If we put all the pieces together and render a new object (the famous Utah teapot, an iconic object in the world of computer graphics) we can produce the two following images:
The image on the left uses face normals and the image on the right uses vertex normals. Note that the faceted look of the object in the left image disappeared in the right image. This is what vertex normals are used for, but don't worry too much about it, we will learn about smooth shading in the next lesson. While it is not obvious in these images that the teapot has been transformed, you can change the matrix in the program to the identity matrix and render the image again. You will more easily be able to spot the difference and the effect of the object-to-world matrix.
A Special Use of the World-to-Object Matrix in Ray-Tracing
In this part of the lesson we will show one interesting use of the world-to-object matrix in ray-tracing. In the lesson A Minimal Ray-Tracer: Rendering Simple Shapes (Sphere, Cube, Disk, Plane, etc.) we studied two techniques to compute the ray-sphere intersection, a geometric and a parametric method. While it is possible in both method to specify the centre and the radius of the sphere we wish to render, let's imagine a situation in which we don't know how to ray-trace a sphere unless the sphere has radius 1 and is centred about the world coordinate system origin. How could we still change the sphere size, rotation and position? The solution to this problem is in fact simple. If the sphere new scale, position and rotation is defined by a 4x4 transformation matrix, then rather than transforming the sphere using this matrix, we will transform the ray instead of the sphere to the sphere object space, by transforming its position and direction using the sphere world-to-object matrix (the inverse of the sphere object-to-world matrix). We don't transform the sphere, we transform the ray by the matrix inverse. Imagine that we translate the sphere by 2 units in Y. Then instead of computing the intersection of the ray with the translated sphere, we keep the sphere at the origin, and move the ray position by -2 in Y (as shown in figure 2). This technique is quite common in ray-tracing. It is sometimes more convenient to compute the intersection of a shape while the shape is in its object space. Thus rather than transforming the shape by the object-to-world matrix and test the ray-shape intersection with the ray in world space, we transform the ray to the shape object space, and perform the ray-geometry test in object space.

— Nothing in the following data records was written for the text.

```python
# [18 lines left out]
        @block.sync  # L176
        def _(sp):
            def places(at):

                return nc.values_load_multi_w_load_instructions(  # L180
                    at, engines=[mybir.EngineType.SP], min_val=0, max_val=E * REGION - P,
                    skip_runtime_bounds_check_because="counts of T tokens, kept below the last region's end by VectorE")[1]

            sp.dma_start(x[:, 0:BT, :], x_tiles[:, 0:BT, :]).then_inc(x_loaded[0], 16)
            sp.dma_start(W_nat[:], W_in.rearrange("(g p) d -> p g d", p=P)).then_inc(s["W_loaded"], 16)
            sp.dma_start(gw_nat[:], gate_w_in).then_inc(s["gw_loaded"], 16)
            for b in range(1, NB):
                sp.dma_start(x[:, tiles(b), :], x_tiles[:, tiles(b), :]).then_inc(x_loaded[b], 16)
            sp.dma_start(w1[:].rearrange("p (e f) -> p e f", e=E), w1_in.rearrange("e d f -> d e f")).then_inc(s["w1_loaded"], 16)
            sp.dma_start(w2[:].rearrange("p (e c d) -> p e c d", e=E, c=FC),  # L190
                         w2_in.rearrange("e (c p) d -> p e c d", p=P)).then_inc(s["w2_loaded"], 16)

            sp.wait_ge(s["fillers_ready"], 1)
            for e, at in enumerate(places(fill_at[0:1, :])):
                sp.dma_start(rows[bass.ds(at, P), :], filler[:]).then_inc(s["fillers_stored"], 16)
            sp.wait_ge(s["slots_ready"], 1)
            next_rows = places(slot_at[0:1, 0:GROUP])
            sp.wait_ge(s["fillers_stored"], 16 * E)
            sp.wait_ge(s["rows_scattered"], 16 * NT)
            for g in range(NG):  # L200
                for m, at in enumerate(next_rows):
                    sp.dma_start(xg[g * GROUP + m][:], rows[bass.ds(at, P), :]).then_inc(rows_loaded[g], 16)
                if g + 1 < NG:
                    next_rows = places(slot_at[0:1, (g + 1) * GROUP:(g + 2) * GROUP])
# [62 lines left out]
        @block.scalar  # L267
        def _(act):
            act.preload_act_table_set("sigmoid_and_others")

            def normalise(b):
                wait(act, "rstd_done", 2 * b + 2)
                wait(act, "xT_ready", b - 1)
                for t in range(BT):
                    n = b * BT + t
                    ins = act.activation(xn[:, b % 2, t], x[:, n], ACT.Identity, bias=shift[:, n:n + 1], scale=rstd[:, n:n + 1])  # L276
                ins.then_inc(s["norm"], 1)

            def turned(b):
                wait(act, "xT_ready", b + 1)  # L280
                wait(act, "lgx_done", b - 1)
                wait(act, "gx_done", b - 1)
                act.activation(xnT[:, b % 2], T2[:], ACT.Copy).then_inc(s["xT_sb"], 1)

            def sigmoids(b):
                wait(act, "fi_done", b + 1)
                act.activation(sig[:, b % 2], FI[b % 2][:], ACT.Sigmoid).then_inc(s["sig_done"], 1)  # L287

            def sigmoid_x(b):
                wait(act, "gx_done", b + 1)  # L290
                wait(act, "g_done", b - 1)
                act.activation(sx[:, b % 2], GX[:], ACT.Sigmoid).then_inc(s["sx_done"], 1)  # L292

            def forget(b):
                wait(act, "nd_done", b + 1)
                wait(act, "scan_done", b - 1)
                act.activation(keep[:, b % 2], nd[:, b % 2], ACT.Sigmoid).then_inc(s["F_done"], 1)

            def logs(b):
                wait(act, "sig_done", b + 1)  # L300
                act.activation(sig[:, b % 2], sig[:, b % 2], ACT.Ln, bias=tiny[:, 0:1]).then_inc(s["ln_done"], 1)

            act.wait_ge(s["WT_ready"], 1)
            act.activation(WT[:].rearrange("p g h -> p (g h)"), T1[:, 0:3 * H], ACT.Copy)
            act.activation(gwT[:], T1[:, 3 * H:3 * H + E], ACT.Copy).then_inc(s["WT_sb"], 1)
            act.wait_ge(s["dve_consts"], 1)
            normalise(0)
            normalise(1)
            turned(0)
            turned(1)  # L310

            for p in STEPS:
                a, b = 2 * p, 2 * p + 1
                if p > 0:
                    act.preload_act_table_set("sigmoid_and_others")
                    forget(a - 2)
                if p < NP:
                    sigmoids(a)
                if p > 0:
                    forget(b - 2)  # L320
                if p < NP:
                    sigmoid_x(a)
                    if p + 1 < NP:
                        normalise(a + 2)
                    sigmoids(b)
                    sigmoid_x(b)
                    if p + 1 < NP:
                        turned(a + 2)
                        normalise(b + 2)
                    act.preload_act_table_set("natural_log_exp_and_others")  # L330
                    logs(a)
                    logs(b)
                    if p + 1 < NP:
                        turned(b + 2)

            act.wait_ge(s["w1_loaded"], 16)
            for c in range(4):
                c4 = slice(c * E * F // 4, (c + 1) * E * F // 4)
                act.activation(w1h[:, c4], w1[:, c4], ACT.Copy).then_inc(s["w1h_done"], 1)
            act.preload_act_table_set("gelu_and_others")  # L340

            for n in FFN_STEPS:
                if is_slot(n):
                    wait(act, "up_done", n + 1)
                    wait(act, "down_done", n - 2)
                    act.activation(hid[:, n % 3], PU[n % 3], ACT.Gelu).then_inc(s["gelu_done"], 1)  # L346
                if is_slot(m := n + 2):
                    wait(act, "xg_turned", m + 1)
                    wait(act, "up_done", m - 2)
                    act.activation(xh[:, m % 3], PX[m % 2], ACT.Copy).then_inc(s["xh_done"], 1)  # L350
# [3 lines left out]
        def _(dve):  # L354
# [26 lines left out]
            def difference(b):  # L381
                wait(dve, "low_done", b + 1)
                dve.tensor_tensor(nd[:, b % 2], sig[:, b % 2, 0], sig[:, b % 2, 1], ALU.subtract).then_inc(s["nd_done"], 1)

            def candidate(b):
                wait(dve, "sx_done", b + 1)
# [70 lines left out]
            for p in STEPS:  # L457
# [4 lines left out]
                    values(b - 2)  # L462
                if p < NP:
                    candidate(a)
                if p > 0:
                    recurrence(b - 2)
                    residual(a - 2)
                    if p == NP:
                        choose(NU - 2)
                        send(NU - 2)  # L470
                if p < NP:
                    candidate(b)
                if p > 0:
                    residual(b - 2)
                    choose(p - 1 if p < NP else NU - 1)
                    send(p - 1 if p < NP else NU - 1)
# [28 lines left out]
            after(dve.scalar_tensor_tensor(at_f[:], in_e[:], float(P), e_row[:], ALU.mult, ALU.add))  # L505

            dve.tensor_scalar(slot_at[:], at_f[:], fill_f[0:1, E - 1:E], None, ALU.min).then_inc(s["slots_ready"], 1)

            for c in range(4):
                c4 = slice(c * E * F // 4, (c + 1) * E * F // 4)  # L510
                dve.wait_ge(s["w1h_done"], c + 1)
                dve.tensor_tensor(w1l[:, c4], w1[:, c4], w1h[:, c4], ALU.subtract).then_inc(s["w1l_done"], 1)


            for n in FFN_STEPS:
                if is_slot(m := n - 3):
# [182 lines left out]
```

Obviously, the problem with this technique is that \(t\) the intersection distance, is not in world space anymore but in object space. The value computed by this method can't be compared to the value returned for instance by the intersect() method of the TriangleMesh class. To fix the problem, you need to compute the intersection point in object space, transform the hit point to world space, and then compute \(t\) by taking the distance between the ray origin and the hit point in world space. Obviously all these complications are worth it if computing the ray-geometry intersection is much more efficient in object space than world space. We won't implement this method in our program. Mentioning the method is enough but you can give it a try as an exercise by adapting the code above.
As usual, the source code of the full program can be found in the last chapter of this lesson.